Then…there was our wedding night. I’m not sure what I expected, but romance definitely figured in there somewhere. After our large wedding in which we spent lots of time shaking hands and hugging necks and dancing and laughing and toasting and drinking ended with us darting out to jump in the back of the limousine, I pictured being wrapped in intimacy, entering our hotel room – the bridal suite of course – scattered with rose petals and candles glowing, perhaps. I anticipated my new husband drinking of the beauty of the moment, and making me feel like I was his perfection in the way he looked and touched and tasted me. Instead, we came into a regular room (why spend money for one night on anything else?) and had rather perfunctory sex and a brief cuddle that resulted in HUSBAND sleeping quickly. I got up, went to the bathroom and filled the tub…got in…and wept. A story I never told anyone until after I discovered HUSBAND betrayed me time and again.

weddingnighttub

Could that have been an early fracture?

 

Another Kind of Weary

The last three weeks have just done me in.

My head is bursting from the devastation of infidelity.

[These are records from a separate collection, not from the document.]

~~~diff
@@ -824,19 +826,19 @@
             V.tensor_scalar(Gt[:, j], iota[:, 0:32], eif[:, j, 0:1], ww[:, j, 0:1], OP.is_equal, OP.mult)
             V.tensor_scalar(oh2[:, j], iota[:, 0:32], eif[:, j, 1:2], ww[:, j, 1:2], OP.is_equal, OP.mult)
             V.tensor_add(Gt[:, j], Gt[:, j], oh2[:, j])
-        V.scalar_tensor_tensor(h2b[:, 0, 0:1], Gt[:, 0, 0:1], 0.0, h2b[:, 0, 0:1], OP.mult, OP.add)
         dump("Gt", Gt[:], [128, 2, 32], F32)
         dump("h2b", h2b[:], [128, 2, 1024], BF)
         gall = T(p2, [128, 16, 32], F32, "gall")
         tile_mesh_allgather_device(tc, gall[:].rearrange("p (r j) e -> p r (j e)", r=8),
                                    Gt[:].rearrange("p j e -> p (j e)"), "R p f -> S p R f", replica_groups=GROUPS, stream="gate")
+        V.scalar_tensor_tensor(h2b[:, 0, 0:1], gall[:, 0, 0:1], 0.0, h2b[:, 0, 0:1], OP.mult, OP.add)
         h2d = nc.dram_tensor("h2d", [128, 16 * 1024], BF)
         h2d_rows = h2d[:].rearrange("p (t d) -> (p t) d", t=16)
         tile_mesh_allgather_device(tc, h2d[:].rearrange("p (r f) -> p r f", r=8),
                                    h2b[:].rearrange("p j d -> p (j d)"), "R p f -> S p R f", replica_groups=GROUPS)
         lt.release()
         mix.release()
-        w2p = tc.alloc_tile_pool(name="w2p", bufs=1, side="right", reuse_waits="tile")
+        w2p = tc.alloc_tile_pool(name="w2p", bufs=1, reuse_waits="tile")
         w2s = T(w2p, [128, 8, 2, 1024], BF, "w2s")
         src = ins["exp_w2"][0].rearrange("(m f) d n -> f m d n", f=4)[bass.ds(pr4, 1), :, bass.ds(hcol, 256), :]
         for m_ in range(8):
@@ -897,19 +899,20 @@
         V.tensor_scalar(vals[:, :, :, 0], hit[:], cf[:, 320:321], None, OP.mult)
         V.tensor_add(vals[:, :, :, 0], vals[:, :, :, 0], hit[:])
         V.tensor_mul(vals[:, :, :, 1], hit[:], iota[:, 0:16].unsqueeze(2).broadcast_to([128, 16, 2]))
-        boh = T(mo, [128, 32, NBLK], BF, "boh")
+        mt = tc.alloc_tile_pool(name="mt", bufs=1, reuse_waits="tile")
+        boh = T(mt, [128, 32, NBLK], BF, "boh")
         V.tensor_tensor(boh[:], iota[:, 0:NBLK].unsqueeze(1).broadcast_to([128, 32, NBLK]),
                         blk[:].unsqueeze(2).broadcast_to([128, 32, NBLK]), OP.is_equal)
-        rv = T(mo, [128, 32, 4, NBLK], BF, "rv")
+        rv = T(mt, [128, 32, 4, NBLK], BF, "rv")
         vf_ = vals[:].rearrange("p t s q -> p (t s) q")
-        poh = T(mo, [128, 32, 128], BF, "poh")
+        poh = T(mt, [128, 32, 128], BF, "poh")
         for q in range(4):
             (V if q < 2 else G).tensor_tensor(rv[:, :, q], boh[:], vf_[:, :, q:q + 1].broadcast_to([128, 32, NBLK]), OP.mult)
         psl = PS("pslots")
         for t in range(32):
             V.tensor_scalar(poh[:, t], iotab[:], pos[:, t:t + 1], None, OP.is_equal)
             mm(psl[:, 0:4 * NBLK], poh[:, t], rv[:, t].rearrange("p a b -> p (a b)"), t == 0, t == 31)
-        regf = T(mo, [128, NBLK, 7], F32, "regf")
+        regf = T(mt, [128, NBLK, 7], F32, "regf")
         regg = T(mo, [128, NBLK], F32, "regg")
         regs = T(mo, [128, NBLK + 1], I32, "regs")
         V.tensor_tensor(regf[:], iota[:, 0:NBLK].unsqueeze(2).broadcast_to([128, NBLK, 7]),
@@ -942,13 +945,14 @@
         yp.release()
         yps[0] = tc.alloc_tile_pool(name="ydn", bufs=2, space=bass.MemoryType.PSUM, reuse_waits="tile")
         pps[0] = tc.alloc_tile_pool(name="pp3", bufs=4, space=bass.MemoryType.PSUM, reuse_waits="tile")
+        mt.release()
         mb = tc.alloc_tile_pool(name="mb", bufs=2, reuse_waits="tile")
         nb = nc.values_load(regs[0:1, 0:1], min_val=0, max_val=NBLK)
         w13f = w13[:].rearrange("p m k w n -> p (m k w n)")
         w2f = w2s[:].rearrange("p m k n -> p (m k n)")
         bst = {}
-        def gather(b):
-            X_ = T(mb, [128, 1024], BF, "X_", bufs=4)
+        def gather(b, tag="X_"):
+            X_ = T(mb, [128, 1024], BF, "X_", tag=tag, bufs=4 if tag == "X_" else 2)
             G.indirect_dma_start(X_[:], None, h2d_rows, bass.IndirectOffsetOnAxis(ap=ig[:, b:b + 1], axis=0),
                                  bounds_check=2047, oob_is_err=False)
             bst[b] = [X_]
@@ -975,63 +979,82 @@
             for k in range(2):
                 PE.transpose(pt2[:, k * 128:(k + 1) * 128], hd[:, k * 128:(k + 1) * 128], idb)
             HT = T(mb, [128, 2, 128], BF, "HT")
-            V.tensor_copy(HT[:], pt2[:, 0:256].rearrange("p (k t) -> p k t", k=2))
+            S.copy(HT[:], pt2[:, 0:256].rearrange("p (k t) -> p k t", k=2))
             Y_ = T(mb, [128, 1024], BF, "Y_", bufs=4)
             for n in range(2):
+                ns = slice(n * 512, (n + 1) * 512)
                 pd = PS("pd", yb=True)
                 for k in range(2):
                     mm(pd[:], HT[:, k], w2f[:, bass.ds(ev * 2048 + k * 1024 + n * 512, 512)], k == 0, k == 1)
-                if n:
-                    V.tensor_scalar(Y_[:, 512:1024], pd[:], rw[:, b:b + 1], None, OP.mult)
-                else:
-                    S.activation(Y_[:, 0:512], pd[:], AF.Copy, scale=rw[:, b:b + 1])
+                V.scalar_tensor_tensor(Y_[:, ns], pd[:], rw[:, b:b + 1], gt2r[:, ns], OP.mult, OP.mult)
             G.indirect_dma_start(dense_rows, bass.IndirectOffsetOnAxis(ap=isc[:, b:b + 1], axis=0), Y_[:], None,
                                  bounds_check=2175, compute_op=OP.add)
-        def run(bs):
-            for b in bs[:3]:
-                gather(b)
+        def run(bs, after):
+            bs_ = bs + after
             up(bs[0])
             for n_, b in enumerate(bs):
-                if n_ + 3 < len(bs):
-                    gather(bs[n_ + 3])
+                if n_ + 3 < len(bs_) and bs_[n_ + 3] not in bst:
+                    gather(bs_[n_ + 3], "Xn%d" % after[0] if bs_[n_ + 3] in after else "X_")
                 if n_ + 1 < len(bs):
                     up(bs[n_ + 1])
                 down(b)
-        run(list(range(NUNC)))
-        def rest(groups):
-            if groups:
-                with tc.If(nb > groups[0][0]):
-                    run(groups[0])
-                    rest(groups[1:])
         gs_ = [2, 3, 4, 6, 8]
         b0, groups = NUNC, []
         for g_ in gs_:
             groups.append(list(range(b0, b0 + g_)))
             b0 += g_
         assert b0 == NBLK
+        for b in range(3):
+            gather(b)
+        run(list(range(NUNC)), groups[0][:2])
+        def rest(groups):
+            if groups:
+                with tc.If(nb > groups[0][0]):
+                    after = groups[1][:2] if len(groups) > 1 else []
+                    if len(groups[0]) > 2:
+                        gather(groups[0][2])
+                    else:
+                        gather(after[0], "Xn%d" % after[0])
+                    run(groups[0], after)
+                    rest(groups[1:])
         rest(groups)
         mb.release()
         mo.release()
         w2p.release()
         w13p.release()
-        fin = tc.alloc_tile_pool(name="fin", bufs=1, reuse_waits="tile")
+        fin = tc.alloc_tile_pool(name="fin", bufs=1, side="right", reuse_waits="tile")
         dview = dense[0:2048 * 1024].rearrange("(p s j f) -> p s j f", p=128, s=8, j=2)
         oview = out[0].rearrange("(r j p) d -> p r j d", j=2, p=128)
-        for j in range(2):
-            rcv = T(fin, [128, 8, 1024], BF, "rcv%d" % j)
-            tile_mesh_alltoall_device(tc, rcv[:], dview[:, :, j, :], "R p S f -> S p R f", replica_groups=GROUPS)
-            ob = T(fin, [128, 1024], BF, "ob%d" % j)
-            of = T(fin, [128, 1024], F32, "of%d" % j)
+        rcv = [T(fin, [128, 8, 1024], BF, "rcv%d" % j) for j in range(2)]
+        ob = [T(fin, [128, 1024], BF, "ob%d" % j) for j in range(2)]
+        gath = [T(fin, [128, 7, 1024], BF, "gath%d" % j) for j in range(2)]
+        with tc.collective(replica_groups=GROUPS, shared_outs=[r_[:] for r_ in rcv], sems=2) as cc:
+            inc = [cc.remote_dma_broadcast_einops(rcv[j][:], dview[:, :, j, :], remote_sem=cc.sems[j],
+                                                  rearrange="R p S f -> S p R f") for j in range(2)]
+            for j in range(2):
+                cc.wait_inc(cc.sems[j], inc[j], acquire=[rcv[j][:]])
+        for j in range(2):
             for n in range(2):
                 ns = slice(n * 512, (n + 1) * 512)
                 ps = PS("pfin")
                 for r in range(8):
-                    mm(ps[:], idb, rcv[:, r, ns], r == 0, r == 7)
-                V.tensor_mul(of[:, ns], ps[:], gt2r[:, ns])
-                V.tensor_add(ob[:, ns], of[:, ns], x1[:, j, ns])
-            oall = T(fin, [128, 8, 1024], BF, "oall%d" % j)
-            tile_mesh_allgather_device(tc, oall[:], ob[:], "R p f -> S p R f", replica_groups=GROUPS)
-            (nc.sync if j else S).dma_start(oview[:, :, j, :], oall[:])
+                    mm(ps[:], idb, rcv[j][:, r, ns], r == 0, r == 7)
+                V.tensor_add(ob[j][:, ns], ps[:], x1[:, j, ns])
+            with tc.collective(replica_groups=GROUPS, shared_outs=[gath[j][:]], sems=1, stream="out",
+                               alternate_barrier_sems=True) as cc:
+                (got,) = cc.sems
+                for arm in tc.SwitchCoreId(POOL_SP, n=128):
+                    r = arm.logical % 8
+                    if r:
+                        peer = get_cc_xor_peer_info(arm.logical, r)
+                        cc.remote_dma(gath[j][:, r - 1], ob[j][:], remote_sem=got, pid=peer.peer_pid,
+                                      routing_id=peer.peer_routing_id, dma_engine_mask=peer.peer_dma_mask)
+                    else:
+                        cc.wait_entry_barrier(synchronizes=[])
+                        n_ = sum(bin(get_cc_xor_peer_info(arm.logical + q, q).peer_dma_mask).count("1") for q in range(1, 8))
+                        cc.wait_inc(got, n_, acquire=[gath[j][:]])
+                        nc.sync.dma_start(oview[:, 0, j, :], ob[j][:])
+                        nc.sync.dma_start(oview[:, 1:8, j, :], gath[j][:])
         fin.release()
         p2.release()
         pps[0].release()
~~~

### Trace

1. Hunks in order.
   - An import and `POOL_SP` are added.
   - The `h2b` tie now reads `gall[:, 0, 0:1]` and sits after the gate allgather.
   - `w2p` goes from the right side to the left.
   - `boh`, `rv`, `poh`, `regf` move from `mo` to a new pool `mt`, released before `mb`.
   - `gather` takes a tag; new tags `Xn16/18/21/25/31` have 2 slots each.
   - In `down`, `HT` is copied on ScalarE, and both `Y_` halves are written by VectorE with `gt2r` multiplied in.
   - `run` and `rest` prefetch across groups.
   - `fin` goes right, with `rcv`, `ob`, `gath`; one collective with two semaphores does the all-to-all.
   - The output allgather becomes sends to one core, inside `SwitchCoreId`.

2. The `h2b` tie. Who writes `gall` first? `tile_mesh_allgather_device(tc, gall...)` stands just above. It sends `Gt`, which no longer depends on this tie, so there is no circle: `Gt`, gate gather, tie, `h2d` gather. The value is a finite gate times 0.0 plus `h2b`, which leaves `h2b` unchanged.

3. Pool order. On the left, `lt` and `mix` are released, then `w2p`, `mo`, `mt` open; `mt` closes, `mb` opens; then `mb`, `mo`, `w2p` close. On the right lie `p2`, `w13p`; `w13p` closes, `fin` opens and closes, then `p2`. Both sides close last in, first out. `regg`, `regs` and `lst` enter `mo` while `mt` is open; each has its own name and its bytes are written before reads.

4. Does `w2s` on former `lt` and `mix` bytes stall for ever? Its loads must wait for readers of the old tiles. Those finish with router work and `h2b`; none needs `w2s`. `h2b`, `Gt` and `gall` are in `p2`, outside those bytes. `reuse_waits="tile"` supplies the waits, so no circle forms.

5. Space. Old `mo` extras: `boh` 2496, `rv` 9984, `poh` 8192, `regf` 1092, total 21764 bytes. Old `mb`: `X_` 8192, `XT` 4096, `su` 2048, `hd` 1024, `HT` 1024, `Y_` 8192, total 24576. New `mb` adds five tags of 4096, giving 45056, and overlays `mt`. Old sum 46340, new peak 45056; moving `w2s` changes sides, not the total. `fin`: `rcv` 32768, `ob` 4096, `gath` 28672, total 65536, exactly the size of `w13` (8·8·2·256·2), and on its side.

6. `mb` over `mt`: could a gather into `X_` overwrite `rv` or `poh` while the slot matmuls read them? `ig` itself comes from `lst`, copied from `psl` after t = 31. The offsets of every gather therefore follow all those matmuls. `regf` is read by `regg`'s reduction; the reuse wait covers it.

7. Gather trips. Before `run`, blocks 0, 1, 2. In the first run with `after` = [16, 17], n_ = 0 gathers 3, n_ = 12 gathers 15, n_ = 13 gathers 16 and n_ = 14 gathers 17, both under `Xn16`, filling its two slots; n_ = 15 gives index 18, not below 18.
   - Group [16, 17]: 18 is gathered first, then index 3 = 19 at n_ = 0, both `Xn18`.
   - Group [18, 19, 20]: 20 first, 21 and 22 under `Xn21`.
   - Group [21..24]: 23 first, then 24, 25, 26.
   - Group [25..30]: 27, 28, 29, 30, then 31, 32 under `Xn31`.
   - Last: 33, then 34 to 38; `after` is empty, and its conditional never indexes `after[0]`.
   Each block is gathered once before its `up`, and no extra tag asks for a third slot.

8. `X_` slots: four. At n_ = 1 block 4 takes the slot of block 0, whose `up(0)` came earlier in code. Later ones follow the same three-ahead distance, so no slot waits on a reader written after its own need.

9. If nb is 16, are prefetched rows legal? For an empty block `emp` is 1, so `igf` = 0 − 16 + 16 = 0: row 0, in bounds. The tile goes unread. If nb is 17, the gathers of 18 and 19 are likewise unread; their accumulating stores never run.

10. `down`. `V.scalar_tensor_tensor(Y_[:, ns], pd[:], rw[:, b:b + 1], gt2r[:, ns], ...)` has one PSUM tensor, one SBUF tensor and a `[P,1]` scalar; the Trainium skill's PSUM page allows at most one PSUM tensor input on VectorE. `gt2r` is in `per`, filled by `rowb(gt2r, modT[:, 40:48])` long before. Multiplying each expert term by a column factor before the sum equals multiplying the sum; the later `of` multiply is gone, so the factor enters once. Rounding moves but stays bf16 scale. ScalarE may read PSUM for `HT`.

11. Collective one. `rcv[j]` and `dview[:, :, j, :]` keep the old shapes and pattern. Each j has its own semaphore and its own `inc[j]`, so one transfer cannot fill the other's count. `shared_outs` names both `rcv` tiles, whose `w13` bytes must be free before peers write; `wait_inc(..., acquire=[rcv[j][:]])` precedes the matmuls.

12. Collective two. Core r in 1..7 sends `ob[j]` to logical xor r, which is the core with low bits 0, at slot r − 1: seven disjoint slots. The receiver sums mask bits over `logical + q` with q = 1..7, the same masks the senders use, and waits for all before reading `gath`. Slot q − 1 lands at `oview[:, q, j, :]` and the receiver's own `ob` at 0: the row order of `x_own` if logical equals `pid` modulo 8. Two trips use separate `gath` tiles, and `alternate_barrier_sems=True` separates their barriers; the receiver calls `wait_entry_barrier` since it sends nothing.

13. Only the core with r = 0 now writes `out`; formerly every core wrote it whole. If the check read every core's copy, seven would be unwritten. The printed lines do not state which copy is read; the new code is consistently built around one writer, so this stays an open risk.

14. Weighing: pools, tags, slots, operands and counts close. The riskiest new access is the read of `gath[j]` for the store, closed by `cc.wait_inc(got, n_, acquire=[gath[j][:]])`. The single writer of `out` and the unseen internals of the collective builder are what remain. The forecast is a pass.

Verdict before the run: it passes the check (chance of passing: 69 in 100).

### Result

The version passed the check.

Of betrayal and abandonment.

A phone call, a desperate request from a cheating husband to my cheating husband begging me to reach out to his wife. A series of texts from just-recently-married-Daughter, confused about the abandonment of a husband by the wife of dear friends who she esteemed. A different phone call, asking for support for the daughter of a friend who has discovered betrayal by her spouse.

The swath of pain ripples out from the epicenter of the couple…hurting children and families and friends and co-workers.

Many of us keep our truths silent and those around us create their own stories about why our marriages end, or we suddenly lose mass amounts of weight, or appear as if we cannot quite connect because we really cannot quite connect.  And in our silence, our betrayer can, and often does, continue to look like the great person we believed him to be and that he sells himself to be to the world at large.

We carry on…we continue to move through our lives and take our children to school and show up for doctor’s appointments and go to the grocery store. We are literally shattered into millions of pieces but somehow kept together by our skin and as we walk around we wonder how other people don’t look at us and scream and run from our bloody wounds. But they don’t. They don’t see. They don’t know. And our pain goes deeper and deeper and deeper inside.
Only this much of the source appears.